The wrapper restarted the VM.
The dump file is too big to transport. It would be possible to do some
queries on the core file using gdb for instance. I have tried in the past
to extract a heapdump and stack dump from a core file but this has never
worked.
I can also not reproduce the bug by rapidly using up file descriptors. In
that case I get an exception about 'Too many open file' but the
application keeps on running.
Erik,
Thank you for the update. The function that is crashing (nativeGetControlEvent) basically requests a lock on a semaphore, reads a value from a memory location and then releases the semaphore. There are no new file descriptors that should be getting used as the semaphore itself already exists.
What Edition of the Wrapper are you using? There is a little more work being done in this function in the Professional edition but that is only if you are also using child processes launched with WrapperManager.exec.
Cheers,
Leif
<quote who="Leif Mortenson">
That would probably rule out resource limits of file descriptors.
It is the community edition.
Related
Bugs: #280
We have most likely found a cause for these problems. After creating our own service wrapper, we saw freezes in the log files and Bad file descriptor exceptions in some cases. This led us to investigate an issue with file descriptors. Tt turns out that there was some code that cloned a FileOutputStream (indirectly through an object such as a non-static logger for instance) using the objenesis library. The cloned object had a file descriptor with incorrect reference count, causing an early close of the log file as soon as the cloned object would become eligble for garbage collection.

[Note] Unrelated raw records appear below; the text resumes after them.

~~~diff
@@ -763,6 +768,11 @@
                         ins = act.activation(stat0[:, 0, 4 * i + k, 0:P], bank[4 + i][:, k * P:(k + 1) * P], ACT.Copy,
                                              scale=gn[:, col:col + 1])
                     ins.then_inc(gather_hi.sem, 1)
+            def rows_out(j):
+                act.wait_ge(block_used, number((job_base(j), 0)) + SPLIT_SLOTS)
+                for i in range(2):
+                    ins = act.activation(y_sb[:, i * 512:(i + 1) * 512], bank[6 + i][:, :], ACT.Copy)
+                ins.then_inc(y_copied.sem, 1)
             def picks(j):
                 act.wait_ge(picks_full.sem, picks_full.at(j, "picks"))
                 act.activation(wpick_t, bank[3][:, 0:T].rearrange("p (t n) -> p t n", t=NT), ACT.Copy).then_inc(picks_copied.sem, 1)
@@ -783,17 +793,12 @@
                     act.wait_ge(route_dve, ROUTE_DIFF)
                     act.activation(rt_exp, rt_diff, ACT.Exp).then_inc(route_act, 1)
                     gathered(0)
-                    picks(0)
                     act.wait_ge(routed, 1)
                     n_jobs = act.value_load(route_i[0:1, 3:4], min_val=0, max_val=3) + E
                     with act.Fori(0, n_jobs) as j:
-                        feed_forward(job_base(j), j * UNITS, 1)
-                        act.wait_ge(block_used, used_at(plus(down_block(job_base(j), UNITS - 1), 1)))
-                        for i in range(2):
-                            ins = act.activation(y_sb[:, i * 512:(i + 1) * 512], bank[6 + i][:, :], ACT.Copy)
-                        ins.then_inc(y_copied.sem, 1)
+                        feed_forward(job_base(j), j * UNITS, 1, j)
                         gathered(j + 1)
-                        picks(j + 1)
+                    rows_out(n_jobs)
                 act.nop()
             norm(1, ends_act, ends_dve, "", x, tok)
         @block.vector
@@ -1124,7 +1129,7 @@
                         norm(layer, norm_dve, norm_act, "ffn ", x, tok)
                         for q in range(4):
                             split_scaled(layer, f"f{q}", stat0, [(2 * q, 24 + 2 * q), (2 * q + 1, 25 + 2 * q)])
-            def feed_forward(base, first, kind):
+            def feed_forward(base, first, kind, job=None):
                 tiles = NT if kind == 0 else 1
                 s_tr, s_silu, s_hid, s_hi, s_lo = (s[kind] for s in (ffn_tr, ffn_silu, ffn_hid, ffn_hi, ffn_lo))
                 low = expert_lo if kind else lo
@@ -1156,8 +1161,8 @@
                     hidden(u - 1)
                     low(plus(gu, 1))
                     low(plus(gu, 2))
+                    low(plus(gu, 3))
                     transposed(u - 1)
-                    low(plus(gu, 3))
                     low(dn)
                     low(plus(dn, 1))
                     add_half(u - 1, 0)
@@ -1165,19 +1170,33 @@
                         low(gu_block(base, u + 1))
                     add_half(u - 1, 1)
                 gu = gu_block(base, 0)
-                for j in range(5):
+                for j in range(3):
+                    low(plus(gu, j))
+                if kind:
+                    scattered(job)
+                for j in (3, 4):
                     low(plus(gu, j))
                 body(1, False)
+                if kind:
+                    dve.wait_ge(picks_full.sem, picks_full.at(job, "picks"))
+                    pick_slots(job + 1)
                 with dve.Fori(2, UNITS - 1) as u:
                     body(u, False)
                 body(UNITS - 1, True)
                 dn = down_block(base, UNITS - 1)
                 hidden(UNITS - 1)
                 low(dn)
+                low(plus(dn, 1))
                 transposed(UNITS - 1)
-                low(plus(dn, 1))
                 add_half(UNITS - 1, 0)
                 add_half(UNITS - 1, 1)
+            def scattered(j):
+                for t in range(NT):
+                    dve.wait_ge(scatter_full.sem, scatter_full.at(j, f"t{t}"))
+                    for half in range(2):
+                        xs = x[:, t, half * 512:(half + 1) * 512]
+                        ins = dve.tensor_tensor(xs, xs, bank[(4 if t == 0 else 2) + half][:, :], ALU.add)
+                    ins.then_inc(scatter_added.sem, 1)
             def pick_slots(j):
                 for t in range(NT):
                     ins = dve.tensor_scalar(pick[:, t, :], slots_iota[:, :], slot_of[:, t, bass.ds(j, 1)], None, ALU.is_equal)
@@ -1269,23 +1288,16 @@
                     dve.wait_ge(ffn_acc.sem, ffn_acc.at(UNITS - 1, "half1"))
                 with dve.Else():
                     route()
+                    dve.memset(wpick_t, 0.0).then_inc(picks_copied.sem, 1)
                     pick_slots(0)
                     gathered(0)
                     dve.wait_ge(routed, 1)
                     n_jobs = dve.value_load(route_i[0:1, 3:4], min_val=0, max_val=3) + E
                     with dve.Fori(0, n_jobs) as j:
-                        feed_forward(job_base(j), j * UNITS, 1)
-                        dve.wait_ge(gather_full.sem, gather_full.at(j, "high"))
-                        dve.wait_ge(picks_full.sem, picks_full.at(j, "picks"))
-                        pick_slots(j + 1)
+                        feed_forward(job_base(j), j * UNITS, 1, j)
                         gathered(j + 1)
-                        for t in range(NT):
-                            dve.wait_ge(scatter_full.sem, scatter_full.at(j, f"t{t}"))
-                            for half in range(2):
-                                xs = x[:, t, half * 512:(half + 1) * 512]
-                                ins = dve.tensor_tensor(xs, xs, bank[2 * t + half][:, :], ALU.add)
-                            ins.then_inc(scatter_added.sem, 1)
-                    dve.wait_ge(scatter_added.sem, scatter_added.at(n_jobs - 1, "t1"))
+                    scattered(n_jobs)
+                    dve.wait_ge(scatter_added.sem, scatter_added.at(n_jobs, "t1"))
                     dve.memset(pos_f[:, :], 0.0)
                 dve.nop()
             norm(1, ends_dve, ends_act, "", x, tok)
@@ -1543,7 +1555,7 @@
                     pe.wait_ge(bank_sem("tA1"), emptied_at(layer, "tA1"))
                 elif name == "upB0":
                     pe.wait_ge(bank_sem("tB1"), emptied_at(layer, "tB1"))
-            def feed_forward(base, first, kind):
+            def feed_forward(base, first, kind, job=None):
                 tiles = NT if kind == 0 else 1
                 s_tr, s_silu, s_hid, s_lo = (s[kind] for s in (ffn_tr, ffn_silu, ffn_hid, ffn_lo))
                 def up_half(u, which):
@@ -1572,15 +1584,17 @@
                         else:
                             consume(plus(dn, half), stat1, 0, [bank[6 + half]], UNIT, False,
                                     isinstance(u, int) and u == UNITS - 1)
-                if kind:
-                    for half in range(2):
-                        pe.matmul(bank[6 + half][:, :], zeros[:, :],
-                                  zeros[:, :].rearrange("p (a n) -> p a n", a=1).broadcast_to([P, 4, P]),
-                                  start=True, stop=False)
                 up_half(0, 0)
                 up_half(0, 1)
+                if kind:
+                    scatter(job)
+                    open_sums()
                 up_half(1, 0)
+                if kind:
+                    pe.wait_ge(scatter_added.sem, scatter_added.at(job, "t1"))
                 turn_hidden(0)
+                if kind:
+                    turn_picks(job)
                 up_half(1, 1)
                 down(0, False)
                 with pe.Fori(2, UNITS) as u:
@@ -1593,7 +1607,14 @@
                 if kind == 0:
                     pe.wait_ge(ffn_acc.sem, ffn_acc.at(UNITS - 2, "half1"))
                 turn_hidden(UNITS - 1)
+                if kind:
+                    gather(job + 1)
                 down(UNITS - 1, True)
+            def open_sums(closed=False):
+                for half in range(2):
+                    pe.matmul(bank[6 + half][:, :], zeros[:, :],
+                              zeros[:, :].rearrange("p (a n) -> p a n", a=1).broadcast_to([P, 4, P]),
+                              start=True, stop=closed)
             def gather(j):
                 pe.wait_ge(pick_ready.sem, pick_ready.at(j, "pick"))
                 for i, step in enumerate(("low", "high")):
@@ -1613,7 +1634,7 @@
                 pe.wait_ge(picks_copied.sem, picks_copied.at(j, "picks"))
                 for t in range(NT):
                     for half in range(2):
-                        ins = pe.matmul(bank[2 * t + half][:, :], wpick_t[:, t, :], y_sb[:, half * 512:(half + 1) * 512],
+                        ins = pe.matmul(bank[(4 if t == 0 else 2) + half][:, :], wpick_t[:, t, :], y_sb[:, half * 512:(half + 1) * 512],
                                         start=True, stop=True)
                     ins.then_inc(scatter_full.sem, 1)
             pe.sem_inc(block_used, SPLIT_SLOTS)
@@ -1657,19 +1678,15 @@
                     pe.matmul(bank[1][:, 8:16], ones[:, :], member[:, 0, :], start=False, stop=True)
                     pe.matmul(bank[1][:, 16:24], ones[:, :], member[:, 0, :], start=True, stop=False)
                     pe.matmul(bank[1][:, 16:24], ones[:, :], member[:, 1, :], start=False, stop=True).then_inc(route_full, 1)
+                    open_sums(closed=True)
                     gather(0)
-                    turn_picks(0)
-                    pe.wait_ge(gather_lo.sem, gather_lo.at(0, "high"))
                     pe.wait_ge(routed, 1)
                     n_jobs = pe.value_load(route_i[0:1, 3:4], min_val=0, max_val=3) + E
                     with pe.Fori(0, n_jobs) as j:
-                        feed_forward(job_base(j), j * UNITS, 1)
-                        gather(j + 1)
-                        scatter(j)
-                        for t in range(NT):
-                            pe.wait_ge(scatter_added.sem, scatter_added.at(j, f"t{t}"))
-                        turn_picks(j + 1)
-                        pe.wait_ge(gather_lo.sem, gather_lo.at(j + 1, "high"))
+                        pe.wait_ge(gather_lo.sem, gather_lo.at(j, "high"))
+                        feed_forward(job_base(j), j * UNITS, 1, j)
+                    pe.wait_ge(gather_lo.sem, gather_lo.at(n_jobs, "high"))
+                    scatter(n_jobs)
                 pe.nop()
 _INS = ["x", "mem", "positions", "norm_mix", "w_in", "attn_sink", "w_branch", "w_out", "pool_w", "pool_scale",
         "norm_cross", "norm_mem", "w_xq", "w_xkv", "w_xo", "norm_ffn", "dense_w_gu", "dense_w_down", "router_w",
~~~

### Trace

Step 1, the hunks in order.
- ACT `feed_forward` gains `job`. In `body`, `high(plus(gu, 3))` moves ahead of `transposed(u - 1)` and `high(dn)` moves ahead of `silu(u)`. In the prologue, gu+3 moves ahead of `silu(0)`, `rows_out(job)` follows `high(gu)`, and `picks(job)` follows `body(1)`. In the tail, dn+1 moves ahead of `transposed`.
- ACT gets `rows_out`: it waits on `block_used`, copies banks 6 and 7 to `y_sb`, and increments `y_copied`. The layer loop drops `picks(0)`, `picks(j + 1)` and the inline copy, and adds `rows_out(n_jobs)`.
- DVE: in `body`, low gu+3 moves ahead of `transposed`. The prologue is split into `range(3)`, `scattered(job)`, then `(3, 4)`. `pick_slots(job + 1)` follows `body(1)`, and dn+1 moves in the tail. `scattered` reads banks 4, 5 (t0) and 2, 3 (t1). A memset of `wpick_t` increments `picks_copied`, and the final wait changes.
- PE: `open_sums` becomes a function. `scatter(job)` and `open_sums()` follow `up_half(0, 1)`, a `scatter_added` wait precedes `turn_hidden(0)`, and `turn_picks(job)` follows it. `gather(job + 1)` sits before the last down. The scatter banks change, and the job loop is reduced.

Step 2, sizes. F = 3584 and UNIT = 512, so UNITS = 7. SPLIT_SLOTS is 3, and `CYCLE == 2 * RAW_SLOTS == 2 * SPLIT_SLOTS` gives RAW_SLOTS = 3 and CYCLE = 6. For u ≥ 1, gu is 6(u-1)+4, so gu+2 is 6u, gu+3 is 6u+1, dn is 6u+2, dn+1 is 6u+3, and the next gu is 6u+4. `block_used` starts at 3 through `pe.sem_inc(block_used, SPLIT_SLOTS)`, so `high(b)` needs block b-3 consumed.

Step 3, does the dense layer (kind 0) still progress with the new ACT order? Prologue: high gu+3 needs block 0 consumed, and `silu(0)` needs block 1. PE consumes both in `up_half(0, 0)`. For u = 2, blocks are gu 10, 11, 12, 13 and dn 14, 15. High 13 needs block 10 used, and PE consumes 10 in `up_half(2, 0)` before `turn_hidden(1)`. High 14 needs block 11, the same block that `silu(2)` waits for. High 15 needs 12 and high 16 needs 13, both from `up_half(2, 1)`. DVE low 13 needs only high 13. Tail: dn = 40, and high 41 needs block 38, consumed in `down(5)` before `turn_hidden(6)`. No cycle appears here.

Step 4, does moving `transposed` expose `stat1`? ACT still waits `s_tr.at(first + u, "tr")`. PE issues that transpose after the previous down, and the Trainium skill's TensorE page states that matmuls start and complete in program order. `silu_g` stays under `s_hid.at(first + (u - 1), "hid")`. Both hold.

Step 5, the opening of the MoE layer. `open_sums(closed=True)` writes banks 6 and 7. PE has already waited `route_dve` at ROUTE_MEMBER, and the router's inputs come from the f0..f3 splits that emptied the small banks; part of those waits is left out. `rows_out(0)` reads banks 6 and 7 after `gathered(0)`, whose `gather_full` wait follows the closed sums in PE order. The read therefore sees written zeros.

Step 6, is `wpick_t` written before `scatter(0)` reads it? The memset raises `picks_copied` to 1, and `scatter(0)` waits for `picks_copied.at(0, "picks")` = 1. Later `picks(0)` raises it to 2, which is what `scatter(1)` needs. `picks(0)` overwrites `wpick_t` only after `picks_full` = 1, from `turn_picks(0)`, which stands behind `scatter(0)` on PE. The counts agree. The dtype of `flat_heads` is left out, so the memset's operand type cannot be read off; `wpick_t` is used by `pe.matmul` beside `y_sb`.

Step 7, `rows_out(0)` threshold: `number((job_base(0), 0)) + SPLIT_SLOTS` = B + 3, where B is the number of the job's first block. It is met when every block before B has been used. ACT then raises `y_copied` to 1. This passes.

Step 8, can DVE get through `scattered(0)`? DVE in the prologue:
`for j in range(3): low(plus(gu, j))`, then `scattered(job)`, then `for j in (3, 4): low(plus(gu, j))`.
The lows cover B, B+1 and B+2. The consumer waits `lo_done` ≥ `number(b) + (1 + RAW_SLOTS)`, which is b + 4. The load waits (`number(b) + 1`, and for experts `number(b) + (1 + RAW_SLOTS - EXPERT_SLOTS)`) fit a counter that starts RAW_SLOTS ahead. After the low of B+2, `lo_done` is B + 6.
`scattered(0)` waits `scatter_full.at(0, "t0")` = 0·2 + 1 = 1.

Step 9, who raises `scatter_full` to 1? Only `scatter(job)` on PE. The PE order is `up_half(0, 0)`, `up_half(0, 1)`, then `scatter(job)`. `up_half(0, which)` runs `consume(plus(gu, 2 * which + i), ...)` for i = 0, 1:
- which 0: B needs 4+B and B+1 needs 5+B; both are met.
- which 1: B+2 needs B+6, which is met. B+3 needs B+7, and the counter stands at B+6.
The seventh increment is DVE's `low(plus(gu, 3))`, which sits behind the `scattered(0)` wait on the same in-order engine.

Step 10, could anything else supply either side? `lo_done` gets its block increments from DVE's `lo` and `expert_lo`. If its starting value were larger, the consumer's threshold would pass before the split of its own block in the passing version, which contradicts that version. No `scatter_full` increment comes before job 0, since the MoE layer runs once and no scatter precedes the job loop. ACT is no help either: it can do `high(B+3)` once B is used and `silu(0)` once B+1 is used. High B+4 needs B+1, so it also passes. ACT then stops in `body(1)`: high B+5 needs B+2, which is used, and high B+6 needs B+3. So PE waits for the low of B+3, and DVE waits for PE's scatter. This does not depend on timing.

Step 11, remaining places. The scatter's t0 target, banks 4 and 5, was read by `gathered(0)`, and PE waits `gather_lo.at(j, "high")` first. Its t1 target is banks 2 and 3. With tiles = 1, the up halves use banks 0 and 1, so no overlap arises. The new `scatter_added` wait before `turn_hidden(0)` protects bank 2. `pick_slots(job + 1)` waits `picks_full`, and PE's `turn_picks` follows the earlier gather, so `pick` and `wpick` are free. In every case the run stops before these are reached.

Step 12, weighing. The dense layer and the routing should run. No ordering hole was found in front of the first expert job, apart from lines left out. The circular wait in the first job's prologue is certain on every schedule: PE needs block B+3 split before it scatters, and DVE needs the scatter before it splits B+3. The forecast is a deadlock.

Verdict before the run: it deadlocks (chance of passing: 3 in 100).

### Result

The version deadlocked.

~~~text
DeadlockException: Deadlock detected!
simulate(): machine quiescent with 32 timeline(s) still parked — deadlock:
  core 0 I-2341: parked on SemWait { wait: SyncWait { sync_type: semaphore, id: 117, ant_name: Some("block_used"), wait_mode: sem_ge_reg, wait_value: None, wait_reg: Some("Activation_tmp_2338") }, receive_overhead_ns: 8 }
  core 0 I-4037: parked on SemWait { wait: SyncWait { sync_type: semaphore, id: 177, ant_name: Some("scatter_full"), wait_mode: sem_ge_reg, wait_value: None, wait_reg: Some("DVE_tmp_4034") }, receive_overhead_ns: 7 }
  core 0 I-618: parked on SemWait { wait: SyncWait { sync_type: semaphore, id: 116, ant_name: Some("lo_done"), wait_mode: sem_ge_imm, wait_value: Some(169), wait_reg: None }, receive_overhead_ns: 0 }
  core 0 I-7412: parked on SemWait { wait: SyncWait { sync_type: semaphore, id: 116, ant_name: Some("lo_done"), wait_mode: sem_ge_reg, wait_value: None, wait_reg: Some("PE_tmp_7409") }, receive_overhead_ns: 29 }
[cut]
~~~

According to the POSIX standard (see e.g. http://pubs.opengroup.org/onlinepubs/009696899/functions/open.html), the next file descriptor used should be the lowest unused one. So in that case, the file descriptor just closed would be quickly reused. For instance, the Tanuki service wrapper could use the new file descriptor with the same numeric value as that of the closed log file.
Now, the original file descriptor (thas is in use now by for instance Tanuki) is still in use by the log file and as soon as the original FileOutputStream become eligble for garbage collection it closes the original file descriptor. This in turn leads to a problem in Tanuki since using a closed file descriptor in native code will likely cause a segmentation violation.